Page1: [1, 1, 2, 3, 4]

Page2: [1, 1, 1, 1, 1]


I hope that I have described the issue well enough for someone to understand. If not, then please let me know so I can try explaining it another way.

Hi Søren,
Field collapsing sounds like the closest thing to what you need.

1 Like

Thank you for the answer Mark.

I have looked into this, and it does seem like this is what I need.

However, I am confused as to how I can paginate on this. If I set a size, that's just the top results, but the inner_hits can have several results. So if I set an outer size of 10, there could really be up to 20 hits, as each top hit will have 1-2 inner hits.

This would result in a weird response, when the client has requested 10, but get 20.

Is there a common way around this that I am missing?

Just trying to understand the usecase. Are you using aggregations?
Or just a plain query to match and retrieve the documents?

Can your problem be described as Latest 2 documents per user_id
But then user_id won't appear again in the response if you use terms aggregation unless you use another sub-aggregation/field to group-by

1 Like

Hi @wiouser - You understand my problem.
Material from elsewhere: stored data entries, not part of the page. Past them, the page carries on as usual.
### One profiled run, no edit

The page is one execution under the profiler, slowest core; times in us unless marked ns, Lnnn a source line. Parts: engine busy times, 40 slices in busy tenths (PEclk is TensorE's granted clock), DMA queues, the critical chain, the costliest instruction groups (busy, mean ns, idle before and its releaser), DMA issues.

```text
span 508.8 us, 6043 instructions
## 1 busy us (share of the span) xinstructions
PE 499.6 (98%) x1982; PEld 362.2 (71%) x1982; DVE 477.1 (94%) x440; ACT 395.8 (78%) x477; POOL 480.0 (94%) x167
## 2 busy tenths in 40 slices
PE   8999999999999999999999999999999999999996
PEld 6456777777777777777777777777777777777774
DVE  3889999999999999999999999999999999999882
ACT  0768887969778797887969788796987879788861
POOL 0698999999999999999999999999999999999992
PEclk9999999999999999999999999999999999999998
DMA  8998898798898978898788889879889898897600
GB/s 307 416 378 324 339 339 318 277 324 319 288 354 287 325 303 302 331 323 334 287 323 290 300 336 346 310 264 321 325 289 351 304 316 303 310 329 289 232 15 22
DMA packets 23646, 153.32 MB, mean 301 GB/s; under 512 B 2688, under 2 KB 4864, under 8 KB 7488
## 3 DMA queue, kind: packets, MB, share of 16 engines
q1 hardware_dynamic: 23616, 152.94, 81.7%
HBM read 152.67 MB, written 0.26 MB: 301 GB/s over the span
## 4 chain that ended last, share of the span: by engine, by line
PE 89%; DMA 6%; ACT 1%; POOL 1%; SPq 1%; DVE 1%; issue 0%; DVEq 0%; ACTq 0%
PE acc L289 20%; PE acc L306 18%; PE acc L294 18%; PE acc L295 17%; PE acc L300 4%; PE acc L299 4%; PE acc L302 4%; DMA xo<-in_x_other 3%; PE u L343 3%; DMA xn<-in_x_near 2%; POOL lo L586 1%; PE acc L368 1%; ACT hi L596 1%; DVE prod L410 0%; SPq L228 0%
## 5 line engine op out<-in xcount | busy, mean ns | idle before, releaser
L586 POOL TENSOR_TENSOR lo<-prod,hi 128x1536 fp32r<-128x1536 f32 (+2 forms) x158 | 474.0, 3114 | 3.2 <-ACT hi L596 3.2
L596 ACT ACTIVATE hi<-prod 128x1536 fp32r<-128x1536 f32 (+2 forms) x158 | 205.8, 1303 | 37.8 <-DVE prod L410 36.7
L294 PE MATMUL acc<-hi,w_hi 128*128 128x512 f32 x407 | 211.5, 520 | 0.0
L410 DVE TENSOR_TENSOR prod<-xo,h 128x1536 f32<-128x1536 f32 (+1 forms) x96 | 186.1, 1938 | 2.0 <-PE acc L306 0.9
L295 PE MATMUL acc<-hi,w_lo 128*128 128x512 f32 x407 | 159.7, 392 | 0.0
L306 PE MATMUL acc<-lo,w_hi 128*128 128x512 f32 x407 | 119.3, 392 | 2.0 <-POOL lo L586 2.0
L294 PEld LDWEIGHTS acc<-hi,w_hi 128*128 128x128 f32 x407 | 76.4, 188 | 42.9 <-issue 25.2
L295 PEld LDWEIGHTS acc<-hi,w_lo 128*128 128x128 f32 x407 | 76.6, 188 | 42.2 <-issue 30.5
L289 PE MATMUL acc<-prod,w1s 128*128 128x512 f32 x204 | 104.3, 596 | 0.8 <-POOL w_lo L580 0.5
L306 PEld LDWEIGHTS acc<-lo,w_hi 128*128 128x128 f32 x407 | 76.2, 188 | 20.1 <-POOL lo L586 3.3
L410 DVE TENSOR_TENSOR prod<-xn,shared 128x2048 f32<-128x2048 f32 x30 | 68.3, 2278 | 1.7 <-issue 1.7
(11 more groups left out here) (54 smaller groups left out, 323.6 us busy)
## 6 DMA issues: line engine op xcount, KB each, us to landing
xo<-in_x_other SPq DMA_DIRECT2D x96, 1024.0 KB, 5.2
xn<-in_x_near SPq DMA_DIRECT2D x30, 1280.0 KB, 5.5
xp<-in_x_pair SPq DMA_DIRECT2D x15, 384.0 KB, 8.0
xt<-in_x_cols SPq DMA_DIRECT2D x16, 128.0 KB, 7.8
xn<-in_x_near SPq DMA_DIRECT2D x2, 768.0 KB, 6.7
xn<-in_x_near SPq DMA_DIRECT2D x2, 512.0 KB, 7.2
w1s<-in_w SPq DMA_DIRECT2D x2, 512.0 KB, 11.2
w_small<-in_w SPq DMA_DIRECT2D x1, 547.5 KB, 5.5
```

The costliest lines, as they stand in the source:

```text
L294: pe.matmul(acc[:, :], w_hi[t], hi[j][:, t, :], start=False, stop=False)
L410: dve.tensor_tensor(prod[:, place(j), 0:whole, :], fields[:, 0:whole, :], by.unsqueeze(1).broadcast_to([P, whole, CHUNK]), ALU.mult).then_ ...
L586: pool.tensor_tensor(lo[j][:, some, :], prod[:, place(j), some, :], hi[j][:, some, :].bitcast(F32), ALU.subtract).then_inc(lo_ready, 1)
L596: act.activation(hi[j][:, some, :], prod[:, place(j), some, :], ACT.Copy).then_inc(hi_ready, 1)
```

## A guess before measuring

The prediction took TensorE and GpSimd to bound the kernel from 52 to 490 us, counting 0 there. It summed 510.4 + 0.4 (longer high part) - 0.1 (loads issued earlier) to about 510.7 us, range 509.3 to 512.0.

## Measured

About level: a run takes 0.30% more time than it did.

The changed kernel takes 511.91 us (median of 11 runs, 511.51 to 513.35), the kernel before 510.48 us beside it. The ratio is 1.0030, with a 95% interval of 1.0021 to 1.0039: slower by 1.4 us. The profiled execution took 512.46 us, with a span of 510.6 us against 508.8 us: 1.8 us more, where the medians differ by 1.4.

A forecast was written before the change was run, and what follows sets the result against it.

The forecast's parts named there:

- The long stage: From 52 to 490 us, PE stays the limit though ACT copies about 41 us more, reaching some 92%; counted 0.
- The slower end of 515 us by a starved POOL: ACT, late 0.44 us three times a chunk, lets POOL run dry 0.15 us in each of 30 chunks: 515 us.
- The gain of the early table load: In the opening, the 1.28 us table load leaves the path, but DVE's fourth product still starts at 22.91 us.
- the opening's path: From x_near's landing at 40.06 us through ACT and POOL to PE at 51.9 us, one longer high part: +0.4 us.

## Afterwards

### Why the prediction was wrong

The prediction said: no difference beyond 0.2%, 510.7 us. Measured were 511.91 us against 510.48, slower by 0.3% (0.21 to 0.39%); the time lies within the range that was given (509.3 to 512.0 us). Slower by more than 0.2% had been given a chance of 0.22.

I want the latest two documents, based on user_id and never see it again on any other pages. I do not use any aggregation, just a plain query.

Then you have two options.
If you want a limited number of user_ids, you can use terms aggregation along with top_hits as sub-aggregation.
If you want to paginate results use composite aggregation along with top_hits as sub-aggregation. I have given the terms and top_hits aggregation example below.

GET myindex/_search
{
  "size": 0,
  "aggs": {
    "user_list": {
      "terms": {
        "field": "user_id",
        "size": 10
      },
      "aggs": {
        "topdocuments": {
          "top_hits": {
            "size": 2,
            "sort": [{"time": {"order": "desc"}}]
          }
        }
      }
    }
  }
}

I have sorted using time field to return the latest two documents.
Take a look at top_hits aggregation for more options.
https://www.elastic.co/guide/en/elasticsearch/reference/current/search-aggregations-metrics-top-hits-aggregation.html

1 Like

@wiouser Thank you for the answer. I tried it and it does indeed work, but as with the solution that @Mark_Harwood suggested, here, I also end up with 10 groups with 1-2 items per user.
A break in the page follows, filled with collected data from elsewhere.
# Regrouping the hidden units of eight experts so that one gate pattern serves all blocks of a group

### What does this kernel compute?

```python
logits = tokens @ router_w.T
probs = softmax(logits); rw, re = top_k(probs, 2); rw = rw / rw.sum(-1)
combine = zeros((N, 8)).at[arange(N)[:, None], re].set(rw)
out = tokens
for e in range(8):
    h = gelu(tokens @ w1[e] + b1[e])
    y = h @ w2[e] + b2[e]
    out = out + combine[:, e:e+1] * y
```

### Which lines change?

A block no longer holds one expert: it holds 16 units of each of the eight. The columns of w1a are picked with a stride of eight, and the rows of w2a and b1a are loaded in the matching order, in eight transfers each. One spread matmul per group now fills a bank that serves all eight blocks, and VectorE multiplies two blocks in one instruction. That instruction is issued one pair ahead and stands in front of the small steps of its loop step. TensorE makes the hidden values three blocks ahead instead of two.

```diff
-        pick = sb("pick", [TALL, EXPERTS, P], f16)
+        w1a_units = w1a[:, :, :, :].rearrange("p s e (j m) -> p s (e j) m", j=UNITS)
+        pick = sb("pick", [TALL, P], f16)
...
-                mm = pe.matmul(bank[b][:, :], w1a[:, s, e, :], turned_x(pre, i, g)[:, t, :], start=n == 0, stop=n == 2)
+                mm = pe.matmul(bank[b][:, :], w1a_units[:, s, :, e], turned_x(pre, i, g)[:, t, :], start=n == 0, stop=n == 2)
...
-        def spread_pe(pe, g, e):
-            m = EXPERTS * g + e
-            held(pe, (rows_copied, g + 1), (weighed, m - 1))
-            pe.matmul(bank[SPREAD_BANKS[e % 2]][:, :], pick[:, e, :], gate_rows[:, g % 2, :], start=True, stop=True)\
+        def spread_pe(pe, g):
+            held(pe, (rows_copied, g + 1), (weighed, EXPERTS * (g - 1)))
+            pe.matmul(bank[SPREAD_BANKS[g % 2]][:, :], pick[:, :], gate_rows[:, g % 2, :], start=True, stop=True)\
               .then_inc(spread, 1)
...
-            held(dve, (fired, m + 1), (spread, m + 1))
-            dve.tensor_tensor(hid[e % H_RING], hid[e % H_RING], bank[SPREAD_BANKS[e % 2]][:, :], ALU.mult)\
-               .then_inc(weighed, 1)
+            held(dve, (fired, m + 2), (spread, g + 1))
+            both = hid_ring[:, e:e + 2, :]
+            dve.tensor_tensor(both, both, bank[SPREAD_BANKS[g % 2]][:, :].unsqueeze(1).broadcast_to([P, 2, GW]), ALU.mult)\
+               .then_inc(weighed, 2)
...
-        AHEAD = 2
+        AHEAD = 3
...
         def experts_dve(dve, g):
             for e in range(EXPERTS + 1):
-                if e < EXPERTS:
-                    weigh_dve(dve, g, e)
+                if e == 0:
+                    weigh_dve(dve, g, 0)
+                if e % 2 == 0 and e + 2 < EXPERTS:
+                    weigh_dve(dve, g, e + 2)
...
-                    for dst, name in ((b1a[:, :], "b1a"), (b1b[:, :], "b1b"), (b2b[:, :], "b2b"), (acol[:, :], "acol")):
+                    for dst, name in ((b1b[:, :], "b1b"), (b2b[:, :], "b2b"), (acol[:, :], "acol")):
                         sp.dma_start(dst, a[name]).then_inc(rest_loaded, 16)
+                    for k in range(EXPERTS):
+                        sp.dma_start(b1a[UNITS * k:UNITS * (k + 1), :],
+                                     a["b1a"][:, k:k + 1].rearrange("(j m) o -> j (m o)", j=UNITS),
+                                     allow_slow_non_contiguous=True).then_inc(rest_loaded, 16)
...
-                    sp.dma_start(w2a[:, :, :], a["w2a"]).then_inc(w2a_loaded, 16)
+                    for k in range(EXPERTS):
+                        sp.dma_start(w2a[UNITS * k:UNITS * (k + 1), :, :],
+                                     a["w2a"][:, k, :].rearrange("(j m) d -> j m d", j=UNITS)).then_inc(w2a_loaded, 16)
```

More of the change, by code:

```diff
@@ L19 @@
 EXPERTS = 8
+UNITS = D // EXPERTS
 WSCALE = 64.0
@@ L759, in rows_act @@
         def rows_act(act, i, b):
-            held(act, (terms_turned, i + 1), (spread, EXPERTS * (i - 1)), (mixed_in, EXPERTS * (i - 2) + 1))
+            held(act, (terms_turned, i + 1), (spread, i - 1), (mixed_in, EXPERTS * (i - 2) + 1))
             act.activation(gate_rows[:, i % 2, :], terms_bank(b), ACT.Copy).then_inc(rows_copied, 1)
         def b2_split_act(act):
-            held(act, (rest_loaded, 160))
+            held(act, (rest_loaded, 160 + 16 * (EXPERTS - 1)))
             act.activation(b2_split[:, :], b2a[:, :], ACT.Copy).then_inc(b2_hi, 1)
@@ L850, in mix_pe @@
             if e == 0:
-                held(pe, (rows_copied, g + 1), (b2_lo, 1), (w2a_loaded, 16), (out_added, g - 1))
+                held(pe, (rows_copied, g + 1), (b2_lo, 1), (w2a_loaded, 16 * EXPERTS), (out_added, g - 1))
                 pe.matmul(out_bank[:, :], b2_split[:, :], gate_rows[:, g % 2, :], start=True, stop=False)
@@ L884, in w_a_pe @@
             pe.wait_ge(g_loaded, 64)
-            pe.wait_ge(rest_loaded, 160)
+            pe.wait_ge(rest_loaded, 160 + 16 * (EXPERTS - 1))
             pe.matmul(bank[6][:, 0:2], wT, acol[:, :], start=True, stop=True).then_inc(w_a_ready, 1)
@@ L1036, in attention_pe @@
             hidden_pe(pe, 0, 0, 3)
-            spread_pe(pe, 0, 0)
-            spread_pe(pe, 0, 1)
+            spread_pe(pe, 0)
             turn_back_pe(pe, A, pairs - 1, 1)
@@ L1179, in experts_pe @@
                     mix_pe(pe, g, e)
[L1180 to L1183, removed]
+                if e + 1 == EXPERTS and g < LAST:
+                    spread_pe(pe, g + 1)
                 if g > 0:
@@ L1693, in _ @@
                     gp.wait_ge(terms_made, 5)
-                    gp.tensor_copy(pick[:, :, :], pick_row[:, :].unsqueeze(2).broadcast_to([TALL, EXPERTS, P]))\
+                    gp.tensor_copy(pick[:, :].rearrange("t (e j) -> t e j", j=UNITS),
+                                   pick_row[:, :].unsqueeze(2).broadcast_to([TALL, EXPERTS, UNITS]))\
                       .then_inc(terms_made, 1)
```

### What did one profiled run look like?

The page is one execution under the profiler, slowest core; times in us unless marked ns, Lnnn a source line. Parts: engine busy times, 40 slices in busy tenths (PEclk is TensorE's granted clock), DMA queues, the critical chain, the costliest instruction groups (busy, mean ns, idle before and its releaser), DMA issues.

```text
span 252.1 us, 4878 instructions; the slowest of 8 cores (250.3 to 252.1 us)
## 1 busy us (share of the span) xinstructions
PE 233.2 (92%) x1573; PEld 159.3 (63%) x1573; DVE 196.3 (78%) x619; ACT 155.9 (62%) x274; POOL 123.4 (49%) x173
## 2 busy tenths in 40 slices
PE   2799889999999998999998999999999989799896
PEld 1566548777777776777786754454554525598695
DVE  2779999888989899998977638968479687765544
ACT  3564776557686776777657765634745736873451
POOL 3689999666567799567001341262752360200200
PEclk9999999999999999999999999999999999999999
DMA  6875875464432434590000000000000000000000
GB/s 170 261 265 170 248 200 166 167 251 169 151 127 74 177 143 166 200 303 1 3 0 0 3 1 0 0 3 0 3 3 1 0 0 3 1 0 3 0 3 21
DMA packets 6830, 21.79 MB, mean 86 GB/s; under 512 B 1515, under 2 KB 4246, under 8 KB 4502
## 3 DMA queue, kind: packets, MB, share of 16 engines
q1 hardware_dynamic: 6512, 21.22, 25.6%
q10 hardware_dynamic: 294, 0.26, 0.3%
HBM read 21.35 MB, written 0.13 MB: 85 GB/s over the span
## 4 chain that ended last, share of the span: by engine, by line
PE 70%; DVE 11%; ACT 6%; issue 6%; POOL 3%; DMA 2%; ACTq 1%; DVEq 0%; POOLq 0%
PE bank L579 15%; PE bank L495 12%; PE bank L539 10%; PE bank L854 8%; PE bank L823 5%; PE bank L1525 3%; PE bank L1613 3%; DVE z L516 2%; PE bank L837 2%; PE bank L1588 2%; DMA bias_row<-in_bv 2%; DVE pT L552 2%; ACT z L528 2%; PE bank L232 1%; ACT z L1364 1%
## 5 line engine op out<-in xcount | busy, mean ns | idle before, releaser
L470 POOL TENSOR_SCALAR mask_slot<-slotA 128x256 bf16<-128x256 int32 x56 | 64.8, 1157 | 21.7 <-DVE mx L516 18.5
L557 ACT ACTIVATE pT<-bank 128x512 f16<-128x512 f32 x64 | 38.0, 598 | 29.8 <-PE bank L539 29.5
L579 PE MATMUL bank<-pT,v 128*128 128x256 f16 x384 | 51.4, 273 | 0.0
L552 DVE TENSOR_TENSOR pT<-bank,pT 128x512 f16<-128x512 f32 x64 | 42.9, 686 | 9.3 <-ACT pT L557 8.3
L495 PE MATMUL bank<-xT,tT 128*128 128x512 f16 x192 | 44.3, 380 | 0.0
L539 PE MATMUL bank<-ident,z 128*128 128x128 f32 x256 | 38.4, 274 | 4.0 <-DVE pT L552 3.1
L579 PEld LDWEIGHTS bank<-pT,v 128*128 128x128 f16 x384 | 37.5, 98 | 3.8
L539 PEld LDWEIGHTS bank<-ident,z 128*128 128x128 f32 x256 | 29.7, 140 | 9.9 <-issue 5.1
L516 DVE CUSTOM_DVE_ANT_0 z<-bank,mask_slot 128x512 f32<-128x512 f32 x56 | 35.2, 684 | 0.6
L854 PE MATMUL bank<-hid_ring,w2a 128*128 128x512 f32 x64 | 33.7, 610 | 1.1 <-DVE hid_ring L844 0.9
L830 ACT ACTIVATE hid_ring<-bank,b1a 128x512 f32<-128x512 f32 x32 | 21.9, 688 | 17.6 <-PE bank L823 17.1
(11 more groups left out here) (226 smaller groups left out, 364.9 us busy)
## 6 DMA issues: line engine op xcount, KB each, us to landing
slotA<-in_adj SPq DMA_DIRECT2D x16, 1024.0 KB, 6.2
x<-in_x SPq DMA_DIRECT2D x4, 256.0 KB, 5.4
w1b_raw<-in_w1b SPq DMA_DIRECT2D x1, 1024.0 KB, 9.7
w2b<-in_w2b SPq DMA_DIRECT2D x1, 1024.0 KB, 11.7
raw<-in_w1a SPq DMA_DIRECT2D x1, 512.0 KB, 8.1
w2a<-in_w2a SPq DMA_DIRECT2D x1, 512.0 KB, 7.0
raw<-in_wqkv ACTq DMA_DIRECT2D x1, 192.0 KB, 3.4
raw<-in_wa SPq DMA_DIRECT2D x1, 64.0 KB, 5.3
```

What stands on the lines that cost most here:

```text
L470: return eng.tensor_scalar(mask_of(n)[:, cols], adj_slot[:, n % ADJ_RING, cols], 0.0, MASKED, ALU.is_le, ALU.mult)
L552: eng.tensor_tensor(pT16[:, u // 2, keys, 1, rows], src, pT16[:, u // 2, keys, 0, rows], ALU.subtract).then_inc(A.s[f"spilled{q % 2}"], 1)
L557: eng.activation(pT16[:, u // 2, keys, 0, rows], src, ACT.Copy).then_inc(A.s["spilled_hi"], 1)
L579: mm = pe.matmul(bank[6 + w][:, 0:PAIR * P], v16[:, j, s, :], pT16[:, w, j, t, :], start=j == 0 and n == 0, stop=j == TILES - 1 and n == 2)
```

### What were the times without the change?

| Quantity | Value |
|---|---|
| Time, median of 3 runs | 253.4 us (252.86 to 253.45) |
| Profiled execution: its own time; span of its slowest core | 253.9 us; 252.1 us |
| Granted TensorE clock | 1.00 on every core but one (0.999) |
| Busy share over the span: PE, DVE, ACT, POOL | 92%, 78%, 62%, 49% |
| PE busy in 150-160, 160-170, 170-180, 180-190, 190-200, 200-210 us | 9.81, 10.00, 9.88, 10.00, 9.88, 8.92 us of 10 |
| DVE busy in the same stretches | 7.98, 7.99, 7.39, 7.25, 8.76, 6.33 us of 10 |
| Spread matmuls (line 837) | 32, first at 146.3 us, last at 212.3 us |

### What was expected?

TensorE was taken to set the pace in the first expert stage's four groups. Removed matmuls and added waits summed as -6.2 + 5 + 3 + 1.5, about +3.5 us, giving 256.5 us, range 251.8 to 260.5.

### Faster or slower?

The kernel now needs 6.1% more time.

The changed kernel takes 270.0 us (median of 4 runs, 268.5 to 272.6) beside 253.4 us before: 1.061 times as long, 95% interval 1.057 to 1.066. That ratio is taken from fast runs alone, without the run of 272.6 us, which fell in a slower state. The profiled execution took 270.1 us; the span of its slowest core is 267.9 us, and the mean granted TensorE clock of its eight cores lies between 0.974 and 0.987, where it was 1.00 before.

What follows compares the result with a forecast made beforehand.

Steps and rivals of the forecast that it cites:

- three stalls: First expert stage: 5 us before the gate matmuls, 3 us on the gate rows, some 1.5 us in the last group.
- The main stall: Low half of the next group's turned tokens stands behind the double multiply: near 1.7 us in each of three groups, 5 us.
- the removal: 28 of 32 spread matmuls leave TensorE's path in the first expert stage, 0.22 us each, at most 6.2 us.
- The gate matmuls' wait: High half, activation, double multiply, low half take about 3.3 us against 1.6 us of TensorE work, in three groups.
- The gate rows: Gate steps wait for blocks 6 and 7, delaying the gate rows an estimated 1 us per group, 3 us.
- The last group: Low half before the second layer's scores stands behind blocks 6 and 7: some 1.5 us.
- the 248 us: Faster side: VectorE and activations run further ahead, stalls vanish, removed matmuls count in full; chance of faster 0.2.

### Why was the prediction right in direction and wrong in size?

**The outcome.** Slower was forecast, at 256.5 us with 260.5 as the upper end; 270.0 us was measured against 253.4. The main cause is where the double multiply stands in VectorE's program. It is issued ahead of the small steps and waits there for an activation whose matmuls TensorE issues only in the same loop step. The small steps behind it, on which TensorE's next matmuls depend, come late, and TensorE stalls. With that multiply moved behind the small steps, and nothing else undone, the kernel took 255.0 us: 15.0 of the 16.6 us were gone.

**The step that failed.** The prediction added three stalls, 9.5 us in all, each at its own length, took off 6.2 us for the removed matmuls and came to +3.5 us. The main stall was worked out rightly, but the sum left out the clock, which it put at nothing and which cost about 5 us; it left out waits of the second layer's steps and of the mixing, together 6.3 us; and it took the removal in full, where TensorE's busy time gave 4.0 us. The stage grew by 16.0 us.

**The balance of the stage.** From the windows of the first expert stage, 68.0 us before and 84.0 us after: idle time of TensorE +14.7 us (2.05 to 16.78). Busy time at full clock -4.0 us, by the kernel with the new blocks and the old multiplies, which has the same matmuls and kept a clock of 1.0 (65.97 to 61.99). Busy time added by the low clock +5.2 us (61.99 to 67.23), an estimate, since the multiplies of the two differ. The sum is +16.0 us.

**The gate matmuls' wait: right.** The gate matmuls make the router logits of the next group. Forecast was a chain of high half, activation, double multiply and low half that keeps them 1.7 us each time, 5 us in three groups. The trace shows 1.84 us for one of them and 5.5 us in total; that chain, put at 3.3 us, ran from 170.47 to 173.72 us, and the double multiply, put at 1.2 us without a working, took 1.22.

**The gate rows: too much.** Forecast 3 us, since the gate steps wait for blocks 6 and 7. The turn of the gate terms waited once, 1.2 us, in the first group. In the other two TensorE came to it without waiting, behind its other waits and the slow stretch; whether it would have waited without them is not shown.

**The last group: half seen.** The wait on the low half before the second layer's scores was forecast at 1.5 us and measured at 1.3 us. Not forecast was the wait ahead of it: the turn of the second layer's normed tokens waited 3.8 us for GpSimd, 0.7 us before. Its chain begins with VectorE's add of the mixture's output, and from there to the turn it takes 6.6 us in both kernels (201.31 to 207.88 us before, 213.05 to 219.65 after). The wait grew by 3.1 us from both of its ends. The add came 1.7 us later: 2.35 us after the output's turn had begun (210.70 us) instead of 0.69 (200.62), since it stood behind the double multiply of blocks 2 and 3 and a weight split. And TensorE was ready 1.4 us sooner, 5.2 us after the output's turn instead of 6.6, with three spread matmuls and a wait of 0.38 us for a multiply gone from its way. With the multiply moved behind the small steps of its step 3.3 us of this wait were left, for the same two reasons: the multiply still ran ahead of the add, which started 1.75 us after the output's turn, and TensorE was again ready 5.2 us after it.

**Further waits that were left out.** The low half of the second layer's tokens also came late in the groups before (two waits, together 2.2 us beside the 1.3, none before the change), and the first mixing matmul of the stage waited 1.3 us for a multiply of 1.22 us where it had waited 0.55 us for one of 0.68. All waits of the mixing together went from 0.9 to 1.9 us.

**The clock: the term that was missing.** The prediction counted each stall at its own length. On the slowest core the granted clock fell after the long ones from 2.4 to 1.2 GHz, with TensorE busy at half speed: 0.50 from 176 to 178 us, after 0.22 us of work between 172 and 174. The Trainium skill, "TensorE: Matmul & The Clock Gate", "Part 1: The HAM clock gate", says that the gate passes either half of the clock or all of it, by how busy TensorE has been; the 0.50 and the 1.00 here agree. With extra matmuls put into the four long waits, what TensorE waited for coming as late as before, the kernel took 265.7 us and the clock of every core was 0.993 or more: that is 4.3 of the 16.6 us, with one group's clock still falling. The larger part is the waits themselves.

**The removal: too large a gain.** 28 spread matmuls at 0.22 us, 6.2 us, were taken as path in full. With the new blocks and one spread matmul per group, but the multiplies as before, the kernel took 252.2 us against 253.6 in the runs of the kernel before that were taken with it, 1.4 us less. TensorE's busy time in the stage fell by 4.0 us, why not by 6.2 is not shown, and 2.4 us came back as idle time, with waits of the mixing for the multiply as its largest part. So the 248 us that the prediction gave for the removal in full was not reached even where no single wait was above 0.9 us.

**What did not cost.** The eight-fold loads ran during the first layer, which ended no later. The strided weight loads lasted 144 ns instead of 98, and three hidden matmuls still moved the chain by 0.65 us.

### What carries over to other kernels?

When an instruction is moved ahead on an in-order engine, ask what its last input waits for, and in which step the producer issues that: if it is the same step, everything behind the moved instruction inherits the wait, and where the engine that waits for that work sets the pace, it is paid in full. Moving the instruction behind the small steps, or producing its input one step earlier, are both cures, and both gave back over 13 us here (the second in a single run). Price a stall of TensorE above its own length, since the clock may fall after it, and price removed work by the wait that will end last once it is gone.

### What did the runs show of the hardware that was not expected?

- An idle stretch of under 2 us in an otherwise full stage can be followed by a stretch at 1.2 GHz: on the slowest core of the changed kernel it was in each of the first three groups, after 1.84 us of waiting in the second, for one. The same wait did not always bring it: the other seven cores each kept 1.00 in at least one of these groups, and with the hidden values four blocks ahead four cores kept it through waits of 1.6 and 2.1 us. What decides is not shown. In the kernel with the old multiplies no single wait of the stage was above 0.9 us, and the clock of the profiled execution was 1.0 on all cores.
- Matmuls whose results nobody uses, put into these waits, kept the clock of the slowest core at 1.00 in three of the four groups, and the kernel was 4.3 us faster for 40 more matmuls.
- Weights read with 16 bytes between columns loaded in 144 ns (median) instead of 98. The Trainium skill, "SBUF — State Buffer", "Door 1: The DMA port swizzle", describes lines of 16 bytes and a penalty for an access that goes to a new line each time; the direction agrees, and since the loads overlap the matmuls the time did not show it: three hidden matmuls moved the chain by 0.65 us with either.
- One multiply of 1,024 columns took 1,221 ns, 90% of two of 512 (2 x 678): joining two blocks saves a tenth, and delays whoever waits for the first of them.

So what confuses me is if I want to paginate on this result, the client will request ?page=1&limit=10, but in the aggregated result set, I have 10-20 items, so I would have to discard some of it, to fulfill the promise of limit=10

I might be missing some basic ES knowledge here

Discarding results might not be the end of the world. We often discard matches behind the scenes when pulling the top N of something from a distributed set of data stores.

For my case I cannot discard it. We're building a feed with users latest two posts. A user can upload multiple posts in a row, but we do not want the feed flooded by the same user, if they upload 10+ posts in one go, so we want to make sure it's only the last two.

So for every page, I would have to decide on a few things that would now get shown. It would be random if I just start picking things out on each request, to make sure there are only 10 per page.

Not sure what my options are here and if ES can help me, out of the box.

Try terms value source in composite aggregation instead of terms aggregation. You have to send after_key for every subsequent request.
It also support size and order and you can have top_hits as sub aggregation fior composite as in the previous example.

https://www.elastic.co/guide/en/elasticsearch/reference/current/search-aggregations-bucket-composite-aggregation.html

This topic was automatically closed 28 days after the last reply. New replies are no longer allowed.